> _Data entries_:
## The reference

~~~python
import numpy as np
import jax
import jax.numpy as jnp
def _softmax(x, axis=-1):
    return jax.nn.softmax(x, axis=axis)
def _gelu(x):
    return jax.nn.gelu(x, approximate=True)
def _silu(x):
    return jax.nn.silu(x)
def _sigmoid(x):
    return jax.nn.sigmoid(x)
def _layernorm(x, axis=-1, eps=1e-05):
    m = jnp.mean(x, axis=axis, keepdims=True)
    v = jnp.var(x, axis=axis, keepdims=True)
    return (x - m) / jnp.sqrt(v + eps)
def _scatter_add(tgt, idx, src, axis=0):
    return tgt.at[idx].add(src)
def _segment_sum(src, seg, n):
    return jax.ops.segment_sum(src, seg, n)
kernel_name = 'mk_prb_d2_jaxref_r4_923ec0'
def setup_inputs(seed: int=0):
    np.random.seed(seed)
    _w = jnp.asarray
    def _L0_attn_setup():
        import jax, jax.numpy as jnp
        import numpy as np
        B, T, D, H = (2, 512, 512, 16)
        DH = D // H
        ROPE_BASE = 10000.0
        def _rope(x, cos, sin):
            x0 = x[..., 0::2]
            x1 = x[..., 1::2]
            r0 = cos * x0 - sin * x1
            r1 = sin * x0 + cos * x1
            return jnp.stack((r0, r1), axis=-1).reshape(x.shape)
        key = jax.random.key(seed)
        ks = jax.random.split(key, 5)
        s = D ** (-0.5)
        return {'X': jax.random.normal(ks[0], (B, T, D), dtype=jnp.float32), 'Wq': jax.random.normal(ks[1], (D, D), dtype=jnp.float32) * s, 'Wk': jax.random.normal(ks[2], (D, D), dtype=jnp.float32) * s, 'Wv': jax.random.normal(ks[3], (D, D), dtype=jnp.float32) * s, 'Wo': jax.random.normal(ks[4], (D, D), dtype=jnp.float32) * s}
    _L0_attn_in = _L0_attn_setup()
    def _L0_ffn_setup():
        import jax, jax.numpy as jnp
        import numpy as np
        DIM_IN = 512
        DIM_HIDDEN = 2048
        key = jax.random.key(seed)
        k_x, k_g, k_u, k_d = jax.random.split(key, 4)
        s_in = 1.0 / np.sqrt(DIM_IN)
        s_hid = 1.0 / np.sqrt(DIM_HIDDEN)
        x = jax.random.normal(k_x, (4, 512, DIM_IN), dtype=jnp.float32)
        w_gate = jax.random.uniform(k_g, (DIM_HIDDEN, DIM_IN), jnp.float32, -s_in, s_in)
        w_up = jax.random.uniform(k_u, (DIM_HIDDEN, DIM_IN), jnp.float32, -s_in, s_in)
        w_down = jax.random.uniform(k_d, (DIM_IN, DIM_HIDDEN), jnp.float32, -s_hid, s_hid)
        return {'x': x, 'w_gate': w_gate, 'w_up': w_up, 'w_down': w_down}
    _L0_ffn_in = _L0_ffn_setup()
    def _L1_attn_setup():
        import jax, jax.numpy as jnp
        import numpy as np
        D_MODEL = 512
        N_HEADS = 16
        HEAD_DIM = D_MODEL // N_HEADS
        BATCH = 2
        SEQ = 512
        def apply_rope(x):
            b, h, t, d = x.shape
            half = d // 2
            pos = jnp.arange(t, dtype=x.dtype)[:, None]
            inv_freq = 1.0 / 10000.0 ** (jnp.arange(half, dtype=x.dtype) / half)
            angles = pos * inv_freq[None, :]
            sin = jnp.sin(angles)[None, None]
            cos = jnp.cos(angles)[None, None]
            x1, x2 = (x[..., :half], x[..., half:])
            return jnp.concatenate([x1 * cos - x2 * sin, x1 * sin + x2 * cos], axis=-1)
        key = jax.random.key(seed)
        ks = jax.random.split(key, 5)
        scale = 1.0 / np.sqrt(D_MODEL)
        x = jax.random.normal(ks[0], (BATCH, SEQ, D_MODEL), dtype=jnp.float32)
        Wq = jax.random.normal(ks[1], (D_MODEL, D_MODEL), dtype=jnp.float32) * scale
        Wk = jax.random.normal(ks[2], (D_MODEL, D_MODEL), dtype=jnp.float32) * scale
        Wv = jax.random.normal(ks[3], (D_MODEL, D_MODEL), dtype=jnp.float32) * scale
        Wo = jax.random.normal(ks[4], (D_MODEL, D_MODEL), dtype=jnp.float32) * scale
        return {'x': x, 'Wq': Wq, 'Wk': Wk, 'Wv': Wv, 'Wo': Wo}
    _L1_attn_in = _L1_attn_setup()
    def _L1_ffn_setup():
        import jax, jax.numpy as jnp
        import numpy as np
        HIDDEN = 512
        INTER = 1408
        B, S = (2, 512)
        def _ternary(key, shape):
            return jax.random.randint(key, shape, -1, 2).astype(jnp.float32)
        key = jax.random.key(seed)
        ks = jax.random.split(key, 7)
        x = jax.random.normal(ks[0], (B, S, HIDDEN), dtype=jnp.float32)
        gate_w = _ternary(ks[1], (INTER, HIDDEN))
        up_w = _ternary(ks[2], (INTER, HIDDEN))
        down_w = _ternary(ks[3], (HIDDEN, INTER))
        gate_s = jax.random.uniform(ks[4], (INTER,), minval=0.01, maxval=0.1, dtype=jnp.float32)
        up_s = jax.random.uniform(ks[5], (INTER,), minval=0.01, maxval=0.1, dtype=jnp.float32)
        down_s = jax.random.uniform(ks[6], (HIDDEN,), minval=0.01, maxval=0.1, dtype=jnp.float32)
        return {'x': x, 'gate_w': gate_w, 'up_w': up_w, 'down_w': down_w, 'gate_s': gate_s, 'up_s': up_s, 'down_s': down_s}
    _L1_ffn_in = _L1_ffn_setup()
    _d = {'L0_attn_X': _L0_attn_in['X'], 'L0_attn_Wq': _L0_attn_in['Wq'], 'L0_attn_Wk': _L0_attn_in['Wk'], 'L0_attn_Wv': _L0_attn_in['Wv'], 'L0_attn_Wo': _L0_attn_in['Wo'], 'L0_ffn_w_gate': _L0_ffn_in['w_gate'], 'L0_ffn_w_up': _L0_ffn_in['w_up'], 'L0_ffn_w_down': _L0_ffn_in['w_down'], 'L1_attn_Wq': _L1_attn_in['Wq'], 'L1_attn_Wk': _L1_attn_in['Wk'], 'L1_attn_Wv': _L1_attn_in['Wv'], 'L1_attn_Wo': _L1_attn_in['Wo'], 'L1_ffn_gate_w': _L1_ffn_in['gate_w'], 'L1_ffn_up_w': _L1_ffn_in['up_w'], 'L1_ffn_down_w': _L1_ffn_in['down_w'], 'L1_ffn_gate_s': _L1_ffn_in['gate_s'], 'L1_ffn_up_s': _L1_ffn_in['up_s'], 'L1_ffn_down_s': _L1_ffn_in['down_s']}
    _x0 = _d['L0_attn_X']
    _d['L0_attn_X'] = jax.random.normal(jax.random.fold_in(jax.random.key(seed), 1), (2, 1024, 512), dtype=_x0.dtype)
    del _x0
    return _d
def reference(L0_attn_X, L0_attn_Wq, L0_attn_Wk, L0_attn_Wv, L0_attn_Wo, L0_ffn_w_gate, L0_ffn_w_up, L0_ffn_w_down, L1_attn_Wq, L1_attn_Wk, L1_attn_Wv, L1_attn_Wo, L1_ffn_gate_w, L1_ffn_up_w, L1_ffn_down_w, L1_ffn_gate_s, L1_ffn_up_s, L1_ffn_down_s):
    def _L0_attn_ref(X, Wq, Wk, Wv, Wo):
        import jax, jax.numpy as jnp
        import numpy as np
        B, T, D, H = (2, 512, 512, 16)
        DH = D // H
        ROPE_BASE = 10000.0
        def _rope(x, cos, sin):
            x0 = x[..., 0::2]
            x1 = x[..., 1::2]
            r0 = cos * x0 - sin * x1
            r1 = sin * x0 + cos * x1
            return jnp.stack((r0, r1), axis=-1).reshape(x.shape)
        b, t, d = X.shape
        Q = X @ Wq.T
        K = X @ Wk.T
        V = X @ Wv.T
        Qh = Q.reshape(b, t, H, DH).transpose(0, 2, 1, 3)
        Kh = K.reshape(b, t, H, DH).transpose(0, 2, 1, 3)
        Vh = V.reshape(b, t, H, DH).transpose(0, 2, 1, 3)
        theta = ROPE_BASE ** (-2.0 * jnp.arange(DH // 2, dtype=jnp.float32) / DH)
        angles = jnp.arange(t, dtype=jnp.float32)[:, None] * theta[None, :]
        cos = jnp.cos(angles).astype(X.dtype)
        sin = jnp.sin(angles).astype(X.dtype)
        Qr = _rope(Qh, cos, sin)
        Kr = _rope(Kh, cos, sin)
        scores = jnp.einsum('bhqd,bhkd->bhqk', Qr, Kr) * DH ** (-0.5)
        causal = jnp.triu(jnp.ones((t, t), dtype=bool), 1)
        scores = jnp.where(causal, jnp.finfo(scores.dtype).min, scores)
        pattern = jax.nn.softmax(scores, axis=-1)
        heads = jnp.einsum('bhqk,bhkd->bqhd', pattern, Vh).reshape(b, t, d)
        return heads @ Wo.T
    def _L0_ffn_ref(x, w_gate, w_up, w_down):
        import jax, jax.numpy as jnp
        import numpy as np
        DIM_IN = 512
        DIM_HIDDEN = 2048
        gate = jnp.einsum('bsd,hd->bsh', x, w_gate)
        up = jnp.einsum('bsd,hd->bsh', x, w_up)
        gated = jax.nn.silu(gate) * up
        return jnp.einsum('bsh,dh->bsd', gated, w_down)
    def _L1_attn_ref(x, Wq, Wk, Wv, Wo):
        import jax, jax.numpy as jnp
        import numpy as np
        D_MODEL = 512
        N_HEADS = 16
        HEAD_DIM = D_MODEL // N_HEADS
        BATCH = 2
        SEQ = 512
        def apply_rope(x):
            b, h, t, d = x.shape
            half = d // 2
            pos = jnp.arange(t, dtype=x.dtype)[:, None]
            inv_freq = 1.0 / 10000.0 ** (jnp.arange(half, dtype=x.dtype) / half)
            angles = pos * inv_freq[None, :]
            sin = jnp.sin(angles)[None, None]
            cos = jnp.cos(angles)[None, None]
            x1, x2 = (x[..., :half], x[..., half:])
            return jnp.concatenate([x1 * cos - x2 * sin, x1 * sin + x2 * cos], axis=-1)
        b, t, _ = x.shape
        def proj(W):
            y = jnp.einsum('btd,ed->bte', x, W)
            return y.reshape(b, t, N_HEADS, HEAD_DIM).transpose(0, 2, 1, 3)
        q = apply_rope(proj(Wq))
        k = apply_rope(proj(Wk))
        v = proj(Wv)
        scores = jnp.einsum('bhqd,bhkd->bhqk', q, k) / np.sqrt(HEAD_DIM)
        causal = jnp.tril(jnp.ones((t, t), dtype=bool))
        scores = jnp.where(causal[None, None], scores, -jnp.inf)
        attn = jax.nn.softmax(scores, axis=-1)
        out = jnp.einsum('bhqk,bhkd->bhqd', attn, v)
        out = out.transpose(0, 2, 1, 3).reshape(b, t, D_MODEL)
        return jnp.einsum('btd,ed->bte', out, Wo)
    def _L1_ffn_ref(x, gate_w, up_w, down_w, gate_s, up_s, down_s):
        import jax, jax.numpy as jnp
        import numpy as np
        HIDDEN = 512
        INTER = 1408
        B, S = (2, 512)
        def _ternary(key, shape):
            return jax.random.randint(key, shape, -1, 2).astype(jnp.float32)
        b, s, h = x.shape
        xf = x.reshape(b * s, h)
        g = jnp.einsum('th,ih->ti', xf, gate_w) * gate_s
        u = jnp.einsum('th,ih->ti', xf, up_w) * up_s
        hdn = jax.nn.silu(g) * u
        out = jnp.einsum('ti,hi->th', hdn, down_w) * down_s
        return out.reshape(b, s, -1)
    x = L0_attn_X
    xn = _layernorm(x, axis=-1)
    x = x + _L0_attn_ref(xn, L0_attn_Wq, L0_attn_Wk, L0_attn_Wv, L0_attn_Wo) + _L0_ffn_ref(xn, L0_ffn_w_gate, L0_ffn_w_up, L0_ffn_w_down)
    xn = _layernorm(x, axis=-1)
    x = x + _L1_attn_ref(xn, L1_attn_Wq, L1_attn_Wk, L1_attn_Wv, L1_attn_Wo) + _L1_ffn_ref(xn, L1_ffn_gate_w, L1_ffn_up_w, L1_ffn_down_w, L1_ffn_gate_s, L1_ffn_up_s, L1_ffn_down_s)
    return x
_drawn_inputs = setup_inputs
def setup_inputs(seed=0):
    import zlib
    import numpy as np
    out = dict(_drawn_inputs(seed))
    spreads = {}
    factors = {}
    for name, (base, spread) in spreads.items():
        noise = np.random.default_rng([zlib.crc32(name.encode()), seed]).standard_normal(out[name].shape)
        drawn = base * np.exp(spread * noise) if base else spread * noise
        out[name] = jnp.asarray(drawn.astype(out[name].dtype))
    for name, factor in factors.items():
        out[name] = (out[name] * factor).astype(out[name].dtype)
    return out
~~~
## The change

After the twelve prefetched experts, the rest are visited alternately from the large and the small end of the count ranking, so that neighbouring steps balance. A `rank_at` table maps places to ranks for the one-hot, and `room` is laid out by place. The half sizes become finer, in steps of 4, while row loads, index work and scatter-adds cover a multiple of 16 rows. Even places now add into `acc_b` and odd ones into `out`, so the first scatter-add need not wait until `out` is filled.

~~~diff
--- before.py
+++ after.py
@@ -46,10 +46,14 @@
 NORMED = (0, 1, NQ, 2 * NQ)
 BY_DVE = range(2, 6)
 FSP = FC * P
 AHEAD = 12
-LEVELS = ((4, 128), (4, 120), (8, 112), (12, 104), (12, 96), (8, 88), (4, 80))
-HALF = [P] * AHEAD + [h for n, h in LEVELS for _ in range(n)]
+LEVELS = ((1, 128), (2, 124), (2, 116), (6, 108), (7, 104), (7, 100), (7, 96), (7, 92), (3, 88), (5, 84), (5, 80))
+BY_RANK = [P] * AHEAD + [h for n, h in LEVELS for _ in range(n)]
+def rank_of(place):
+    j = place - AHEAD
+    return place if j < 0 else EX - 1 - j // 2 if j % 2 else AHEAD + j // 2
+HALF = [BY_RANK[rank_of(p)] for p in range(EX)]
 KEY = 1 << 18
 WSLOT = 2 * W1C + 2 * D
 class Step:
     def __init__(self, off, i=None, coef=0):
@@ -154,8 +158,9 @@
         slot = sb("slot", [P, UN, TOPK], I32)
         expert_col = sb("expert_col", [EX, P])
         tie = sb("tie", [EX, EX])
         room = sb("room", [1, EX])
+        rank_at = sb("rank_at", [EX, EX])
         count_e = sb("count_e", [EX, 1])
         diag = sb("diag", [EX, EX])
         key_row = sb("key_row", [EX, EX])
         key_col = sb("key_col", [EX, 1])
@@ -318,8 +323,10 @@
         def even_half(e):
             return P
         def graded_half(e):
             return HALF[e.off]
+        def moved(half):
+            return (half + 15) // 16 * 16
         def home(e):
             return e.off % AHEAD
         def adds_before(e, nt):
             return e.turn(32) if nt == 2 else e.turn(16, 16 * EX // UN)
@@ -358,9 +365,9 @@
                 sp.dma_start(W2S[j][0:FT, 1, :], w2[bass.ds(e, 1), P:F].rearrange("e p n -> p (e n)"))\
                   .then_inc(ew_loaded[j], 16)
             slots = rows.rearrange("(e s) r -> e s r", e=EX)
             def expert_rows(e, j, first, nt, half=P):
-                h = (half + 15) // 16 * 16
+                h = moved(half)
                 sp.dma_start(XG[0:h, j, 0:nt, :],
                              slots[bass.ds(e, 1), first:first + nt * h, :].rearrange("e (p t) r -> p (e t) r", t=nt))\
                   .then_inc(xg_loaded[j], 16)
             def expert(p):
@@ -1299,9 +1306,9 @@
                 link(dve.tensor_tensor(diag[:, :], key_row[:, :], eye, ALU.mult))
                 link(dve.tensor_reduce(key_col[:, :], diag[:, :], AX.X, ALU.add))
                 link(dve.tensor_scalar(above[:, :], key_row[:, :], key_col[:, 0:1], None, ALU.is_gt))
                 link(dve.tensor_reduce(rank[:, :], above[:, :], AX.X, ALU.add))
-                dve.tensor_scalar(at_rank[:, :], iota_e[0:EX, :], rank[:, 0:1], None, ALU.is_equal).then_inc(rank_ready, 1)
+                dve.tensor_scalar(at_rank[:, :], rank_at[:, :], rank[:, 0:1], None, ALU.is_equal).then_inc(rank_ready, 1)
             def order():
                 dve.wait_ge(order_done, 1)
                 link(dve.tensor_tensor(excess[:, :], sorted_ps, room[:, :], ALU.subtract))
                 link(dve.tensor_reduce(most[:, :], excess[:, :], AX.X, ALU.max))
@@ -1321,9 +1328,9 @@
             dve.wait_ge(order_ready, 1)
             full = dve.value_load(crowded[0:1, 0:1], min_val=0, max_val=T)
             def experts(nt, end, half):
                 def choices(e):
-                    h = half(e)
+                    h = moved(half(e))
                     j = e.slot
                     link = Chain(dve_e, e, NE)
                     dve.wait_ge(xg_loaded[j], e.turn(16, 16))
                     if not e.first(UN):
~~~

> _WORK TASK_: Each line from the top of the data, up to and including the line that contains "x = jax.random.normal(k_x, (4, 512, DIM_IN), dtype=jnp.float32)", should be set down exactly.

> _ANSWER BOX_:
## The reference

~~~python
import numpy as np
import jax
import jax.numpy as jnp
def _softmax(x, axis=-1):
    return jax.nn.softmax(x, axis=axis)
def _gelu(x):
    return jax.nn.gelu(x, approximate=True)
def _silu(x):
    return jax.nn.silu(x)
def _sigmoid(x):
    return jax.nn.sigmoid(x)
def _layernorm(x, axis=-1, eps=1e-05):
    m = jnp.mean(x, axis=axis, keepdims=True)
    v = jnp.var(x, axis=axis, keepdims=True)
    return (x - m) / jnp.sqrt(v + eps)
def _scatter_add(tgt, idx, src, axis=0):
    return tgt.at[idx].add(src)
def _segment_sum(src, seg, n):
    return jax.ops.segment_sum(src, seg, n)
kernel_name = 'mk_prb_d2_jaxref_r4_923ec0'
def setup_inputs(seed: int=0):
    np.random.seed(seed)
    _w = jnp.asarray
    def _L0_attn_setup():
        import jax, jax.numpy as jnp
        import numpy as np
        B, T, D, H = (2, 512, 512, 16)
        DH = D // H
        ROPE_BASE = 10000.0
        def _rope(x, cos, sin):
            x0 = x[..., 0::2]
            x1 = x[..., 1::2]
            r0 = cos * x0 - sin * x1
            r1 = sin * x0 + cos * x1
            return jnp.stack((r0, r1), axis=-1).reshape(x.shape)
        key = jax.random.key(seed)
        ks = jax.random.split(key, 5)
        s = D ** (-0.5)
        return {'X': jax.random.normal(ks[0], (B, T, D), dtype=jnp.float32), 'Wq': jax.random.normal(ks[1], (D, D), dtype=jnp.float32) * s, 'Wk': jax.random.normal(ks[2], (D, D), dtype=jnp.float32) * s, 'Wv': jax.random.normal(ks[3], (D, D), dtype=jnp.float32) * s, 'Wo': jax.random.normal(ks[4], (D, D), dtype=jnp.float32) * s}
    _L0_attn_in = _L0_attn_setup()
    def _L0_ffn_setup():
        import jax, jax.numpy as jnp
        import numpy as np
        DIM_IN = 512
        DIM_HIDDEN = 2048
        key = jax.random.key(seed)
        k_x, k_g, k_u, k_d = jax.random.split(key, 4)
        s_in = 1.0 / np.sqrt(DIM_IN)
        s_hid = 1.0 / np.sqrt(DIM_HIDDEN)
        x = jax.random.normal(k_x, (4, 512, DIM_IN), dtype=jnp.float32)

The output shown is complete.